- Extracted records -

----------

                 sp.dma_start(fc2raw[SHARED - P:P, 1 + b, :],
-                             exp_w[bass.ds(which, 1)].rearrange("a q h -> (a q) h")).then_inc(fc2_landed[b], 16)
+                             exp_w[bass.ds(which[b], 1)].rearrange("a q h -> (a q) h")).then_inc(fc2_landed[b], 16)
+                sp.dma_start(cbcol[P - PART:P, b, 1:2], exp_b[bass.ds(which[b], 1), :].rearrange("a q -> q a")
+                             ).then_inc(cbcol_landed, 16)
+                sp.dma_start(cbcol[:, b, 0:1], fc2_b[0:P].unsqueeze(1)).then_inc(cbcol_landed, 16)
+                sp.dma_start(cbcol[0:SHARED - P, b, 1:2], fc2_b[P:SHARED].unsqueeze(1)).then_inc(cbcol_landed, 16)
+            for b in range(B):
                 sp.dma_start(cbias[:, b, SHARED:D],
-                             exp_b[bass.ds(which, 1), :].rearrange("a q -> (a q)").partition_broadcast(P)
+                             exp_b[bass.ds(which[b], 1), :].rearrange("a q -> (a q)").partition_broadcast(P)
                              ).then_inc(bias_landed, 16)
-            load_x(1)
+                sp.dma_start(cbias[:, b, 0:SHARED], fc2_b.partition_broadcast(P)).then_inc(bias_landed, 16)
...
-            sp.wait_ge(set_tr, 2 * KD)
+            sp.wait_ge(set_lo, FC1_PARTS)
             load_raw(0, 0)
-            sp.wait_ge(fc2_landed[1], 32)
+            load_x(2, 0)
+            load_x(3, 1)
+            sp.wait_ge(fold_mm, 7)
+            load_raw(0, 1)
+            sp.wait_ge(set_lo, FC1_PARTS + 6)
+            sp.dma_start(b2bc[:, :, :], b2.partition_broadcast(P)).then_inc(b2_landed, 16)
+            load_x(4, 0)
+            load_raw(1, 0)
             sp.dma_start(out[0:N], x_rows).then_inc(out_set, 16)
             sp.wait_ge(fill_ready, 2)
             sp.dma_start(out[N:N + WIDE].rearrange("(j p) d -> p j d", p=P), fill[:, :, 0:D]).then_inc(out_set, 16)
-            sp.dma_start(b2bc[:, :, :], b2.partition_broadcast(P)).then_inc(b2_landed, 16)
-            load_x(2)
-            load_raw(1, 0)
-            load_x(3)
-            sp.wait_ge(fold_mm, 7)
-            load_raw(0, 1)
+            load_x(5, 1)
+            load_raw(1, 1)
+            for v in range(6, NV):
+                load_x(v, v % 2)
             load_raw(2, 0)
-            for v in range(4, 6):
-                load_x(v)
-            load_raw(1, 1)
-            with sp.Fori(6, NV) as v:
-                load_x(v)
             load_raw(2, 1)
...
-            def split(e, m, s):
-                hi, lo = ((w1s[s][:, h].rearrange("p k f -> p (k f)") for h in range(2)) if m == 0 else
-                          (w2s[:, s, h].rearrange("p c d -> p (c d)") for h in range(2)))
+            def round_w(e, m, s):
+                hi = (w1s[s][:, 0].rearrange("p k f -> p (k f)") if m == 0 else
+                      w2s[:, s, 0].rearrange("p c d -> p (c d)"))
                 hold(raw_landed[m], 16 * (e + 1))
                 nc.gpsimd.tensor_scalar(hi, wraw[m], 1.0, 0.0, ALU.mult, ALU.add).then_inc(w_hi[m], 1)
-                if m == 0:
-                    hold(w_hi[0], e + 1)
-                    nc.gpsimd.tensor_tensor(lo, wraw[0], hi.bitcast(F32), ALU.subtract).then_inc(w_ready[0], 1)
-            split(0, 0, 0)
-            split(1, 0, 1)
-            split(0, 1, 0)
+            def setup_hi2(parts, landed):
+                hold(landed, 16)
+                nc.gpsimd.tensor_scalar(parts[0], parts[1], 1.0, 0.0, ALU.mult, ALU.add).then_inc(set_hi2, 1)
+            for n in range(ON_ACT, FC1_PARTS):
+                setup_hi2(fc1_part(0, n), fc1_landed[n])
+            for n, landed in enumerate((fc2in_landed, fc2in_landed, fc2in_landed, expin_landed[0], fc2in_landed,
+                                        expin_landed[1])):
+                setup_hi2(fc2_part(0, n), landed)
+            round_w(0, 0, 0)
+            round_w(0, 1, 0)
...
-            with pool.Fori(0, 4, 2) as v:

----------

Exact reproduction is required. Give the lines of the data from its first line through the line containing "0:1], fc2_b[0:P].unsqueeze(1)).then_inc(cbcol_landed, 16)", and no others.

- REPLY -
                 sp.dma_start(fc2raw[SHARED - P:P, 1 + b, :],
-                             exp_w[bass.ds(which, 1)].rearrange("a q h -> (a q) h")).then_inc(fc2_landed[b], 16)
+                             exp_w[bass.ds(which[b], 1)].rearrange("a q h -> (a q) h")).then_inc(fc2_landed[b], 16)
+                sp.dma_start(cbcol[P - PART:P, b, 1:2], exp_b[bass.ds(which[b], 1), :].rearrange("a q -> q a")
+                             ).then_inc(cbcol_landed, 16)
+                sp.dma_start(cbcol[:, b, 0:1], fc2_b[0:P].unsqueeze(1)).then_inc(cbcol_landed, 16)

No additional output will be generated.